Pengendalian hama pada tapak dara sebaiknya dimulai dengan cara mekanis dan alami. Untuk kutu daun, semprot dengan air sabun (1 sendok sabun cair per 1 liter air) setiap 3 hari selama seminggu. Untuk tungau, tingkatkan kelembapan dengan menyemprot air ke daun pada pagi hari. Untuk ulat, petik dan musnahkan secara manual. Hindari penggunaan pestisida kimia yang keras karena dapat merusak tanaman dan lingkungan. Jika serangan parah, konsultasikan dengan penyuluh pertanian setempat untuk rekomendasi pestisida nabati atau biologis yang sesuai.
Pencegahan adalah kunci utama.
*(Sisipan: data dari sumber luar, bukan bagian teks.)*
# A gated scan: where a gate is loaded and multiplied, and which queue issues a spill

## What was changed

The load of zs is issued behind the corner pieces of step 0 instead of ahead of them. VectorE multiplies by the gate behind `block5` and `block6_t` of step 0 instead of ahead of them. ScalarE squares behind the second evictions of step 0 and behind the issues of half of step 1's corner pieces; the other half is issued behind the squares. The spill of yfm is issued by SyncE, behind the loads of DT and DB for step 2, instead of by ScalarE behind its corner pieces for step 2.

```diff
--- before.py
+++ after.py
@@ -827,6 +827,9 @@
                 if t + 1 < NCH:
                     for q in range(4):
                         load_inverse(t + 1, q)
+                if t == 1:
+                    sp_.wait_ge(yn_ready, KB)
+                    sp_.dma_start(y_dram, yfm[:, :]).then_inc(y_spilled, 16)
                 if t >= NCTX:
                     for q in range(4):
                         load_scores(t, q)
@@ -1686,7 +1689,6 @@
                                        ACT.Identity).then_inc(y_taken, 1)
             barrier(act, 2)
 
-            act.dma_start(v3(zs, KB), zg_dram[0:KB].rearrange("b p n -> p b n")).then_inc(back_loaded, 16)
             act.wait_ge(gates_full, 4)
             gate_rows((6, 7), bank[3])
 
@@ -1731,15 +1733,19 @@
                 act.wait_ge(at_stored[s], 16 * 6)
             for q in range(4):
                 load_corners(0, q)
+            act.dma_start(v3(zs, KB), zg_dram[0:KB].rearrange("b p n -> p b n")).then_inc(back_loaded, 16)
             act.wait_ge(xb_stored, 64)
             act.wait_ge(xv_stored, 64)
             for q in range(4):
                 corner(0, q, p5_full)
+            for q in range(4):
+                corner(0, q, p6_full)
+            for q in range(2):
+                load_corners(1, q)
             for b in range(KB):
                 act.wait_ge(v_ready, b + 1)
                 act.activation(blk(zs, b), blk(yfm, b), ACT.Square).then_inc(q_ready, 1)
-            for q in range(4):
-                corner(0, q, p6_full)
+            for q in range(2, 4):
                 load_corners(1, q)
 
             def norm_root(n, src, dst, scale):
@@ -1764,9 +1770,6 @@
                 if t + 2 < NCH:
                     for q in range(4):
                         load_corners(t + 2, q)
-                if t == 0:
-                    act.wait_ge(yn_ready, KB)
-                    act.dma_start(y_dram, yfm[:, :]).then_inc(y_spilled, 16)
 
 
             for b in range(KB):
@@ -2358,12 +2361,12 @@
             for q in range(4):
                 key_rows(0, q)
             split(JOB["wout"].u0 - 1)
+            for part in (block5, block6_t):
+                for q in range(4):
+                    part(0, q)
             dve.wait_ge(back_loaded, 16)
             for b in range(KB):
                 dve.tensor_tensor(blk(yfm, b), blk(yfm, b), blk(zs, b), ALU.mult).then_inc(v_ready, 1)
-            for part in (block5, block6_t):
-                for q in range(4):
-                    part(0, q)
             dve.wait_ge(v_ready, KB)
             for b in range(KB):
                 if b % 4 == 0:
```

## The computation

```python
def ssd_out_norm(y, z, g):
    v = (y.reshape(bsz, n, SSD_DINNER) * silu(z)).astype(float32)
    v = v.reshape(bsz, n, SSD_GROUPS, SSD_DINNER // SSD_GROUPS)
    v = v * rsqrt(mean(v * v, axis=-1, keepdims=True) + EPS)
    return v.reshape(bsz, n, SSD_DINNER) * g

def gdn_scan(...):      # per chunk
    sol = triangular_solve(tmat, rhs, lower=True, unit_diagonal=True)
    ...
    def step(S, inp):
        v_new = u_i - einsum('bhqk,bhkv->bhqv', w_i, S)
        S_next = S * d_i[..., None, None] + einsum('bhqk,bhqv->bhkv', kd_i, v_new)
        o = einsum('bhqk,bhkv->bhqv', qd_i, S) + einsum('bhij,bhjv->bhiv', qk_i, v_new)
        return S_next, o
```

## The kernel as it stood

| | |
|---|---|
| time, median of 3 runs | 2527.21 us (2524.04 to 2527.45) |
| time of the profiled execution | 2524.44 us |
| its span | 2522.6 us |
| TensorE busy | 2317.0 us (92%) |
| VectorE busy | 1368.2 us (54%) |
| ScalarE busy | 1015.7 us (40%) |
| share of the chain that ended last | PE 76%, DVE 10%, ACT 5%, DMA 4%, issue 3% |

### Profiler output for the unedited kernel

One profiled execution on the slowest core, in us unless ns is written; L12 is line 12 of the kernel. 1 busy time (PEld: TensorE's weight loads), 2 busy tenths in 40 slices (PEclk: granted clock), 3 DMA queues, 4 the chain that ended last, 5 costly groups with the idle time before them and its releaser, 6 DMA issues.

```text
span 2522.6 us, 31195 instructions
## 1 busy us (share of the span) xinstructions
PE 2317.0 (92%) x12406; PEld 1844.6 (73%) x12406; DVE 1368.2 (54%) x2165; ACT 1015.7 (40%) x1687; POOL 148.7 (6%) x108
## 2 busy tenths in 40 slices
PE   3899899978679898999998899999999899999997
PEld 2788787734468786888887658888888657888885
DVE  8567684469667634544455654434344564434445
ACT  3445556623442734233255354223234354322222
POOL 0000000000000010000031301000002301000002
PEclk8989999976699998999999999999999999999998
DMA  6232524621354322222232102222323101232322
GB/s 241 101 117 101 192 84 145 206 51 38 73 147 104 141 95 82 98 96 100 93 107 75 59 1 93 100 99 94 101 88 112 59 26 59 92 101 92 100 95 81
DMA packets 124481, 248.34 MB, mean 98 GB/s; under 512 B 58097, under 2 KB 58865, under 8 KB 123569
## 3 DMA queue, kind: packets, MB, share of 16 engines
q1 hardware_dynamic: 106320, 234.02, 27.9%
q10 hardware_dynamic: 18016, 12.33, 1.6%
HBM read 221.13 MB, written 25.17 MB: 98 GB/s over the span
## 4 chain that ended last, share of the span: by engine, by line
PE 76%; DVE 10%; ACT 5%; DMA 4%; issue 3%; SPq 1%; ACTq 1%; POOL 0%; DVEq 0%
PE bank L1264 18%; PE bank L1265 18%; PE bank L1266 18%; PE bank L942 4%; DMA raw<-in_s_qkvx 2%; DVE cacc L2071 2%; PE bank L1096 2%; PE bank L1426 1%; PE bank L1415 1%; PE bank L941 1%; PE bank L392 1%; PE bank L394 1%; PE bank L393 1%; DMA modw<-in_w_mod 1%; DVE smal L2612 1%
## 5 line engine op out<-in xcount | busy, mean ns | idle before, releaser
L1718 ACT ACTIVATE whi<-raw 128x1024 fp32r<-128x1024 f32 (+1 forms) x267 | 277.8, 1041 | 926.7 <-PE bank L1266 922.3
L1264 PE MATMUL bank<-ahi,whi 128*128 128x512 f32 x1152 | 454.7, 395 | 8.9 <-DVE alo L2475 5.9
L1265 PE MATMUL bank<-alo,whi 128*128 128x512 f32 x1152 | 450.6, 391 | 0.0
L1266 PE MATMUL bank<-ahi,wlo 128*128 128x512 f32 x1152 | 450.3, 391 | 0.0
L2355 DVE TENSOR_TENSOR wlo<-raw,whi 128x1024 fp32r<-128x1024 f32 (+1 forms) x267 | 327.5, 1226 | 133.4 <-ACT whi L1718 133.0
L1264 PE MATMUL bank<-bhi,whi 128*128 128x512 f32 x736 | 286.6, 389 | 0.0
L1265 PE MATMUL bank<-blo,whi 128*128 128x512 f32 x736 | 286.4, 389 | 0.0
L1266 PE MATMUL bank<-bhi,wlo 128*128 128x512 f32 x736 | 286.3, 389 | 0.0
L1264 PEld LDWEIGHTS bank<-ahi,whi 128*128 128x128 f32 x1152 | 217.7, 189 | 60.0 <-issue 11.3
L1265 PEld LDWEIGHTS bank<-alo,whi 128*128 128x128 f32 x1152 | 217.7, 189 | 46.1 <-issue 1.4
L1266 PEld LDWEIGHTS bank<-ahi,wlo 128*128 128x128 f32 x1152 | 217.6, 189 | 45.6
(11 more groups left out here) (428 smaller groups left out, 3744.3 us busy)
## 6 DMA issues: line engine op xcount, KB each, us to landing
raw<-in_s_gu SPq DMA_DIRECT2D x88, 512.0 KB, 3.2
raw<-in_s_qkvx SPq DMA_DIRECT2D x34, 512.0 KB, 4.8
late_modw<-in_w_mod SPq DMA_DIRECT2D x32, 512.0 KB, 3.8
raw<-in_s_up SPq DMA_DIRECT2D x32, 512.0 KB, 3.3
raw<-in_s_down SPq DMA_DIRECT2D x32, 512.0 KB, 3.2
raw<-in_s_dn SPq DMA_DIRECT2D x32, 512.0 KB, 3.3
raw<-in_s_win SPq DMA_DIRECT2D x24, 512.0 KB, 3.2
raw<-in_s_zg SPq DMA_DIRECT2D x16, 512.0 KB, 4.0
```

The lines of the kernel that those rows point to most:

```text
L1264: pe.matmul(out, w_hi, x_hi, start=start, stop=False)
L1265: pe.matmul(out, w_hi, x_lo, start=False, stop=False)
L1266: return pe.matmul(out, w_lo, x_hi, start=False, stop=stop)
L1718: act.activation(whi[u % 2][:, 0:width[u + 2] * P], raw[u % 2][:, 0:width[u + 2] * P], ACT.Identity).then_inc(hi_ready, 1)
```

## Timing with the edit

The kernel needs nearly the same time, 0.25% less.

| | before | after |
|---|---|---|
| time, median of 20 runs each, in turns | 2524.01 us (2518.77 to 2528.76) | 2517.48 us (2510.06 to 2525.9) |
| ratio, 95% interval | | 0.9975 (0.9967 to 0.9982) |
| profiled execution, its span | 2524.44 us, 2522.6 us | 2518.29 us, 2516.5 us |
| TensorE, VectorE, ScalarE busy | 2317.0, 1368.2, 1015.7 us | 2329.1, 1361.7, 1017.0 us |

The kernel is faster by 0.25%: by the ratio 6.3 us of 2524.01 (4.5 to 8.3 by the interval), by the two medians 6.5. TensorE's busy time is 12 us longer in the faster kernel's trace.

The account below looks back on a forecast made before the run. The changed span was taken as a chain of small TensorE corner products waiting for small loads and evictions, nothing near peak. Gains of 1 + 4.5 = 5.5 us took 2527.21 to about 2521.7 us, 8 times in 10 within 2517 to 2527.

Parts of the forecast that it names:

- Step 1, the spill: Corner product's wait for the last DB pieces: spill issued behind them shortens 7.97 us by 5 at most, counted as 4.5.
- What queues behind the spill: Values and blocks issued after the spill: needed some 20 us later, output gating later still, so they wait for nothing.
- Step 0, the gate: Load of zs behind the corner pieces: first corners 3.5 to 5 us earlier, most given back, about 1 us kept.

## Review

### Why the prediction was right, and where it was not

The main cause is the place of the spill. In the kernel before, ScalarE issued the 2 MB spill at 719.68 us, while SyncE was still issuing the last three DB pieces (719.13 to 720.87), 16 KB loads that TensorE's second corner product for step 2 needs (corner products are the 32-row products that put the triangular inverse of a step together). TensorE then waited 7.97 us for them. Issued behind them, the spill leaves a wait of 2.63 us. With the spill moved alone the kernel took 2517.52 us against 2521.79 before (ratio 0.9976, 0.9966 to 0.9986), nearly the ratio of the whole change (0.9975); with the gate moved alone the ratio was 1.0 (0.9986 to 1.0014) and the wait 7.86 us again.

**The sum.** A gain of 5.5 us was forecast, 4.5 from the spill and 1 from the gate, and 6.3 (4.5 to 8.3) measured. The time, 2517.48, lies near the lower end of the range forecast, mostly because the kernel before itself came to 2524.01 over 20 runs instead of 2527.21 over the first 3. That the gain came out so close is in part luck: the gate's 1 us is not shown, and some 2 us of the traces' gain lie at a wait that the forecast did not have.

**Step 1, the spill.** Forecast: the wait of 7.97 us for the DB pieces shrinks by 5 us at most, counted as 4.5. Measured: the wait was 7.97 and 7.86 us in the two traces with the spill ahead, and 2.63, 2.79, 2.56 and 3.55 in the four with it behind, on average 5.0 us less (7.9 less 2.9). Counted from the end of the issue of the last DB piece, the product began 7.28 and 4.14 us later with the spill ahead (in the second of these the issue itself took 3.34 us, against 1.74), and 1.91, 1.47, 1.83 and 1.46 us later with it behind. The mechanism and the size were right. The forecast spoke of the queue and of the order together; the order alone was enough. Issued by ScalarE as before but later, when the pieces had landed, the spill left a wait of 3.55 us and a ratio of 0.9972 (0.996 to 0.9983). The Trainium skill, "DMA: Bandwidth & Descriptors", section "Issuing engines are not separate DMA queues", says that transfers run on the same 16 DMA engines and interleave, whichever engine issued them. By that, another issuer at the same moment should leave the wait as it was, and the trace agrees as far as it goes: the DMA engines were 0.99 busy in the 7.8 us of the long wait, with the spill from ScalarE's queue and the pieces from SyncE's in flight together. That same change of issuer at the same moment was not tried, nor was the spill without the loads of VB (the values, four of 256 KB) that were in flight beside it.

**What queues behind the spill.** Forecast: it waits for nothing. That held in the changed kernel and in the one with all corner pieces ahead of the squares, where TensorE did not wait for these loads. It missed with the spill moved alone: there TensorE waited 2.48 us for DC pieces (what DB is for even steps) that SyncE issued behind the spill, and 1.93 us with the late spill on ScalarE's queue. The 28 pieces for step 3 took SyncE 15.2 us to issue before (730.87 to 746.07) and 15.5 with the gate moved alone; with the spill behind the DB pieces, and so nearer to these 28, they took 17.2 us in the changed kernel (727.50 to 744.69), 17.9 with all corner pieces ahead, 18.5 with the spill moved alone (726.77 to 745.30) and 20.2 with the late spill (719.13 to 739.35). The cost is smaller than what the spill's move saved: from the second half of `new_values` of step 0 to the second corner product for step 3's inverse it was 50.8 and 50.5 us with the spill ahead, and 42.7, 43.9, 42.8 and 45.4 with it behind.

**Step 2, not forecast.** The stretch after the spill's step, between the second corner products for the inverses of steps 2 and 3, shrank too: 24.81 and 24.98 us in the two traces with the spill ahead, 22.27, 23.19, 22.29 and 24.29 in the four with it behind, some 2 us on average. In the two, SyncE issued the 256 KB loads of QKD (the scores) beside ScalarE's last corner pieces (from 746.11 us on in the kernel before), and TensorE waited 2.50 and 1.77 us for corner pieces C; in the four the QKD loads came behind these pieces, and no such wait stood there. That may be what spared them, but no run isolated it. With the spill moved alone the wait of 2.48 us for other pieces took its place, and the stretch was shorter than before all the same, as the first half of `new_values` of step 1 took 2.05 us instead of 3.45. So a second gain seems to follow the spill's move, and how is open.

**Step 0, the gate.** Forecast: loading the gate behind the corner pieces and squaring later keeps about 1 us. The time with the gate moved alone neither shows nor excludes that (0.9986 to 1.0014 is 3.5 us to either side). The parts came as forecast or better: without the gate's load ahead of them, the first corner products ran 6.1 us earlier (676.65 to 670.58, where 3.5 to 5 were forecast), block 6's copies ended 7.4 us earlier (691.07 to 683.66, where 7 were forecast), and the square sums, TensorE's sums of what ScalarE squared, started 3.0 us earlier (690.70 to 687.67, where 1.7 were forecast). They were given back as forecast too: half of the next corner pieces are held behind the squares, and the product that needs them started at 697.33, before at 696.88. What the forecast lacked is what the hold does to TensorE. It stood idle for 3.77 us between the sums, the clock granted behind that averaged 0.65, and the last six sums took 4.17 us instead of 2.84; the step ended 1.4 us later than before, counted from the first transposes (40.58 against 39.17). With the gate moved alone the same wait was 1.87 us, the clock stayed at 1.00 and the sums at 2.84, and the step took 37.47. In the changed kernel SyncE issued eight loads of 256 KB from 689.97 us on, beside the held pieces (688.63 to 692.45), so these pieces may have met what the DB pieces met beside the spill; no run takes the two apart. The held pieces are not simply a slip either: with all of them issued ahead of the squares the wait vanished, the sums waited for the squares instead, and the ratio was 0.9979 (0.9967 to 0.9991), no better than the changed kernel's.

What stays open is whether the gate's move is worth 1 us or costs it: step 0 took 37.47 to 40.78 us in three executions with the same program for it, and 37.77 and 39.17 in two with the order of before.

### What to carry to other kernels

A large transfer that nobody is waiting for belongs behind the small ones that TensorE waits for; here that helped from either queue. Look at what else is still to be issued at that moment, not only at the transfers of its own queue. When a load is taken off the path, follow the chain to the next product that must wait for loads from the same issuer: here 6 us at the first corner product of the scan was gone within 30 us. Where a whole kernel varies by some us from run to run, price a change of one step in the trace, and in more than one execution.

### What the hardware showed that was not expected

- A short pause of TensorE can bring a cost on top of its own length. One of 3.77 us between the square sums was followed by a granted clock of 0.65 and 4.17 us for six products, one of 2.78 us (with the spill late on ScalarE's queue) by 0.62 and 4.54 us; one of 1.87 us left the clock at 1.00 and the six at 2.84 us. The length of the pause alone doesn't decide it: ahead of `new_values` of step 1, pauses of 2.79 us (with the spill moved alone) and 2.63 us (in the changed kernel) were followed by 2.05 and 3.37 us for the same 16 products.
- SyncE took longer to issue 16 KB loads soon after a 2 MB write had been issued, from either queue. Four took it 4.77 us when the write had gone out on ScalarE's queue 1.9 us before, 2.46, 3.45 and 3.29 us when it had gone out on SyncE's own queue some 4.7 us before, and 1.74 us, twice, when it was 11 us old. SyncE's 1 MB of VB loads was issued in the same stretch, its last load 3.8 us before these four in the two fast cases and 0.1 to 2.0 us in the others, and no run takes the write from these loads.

Tanam tapak dara di lokasi dengan sirkulasi udara baik dan sinar matahari cukup (minimal 6 jam sehari). Siram secara teratur tetapi jangan berlebihan, karena kelembapan tinggi memicu jamur. Lakukan pemangkasan rutin pada bagian yang rusak. Periksa tanaman setiap minggu, terutama saat musim kemarau (April-Oktober) karena hama lebih aktif. Dengan perawatan yang baik, tapak dara Anda akan tumbuh sehat dan berbunga lebat.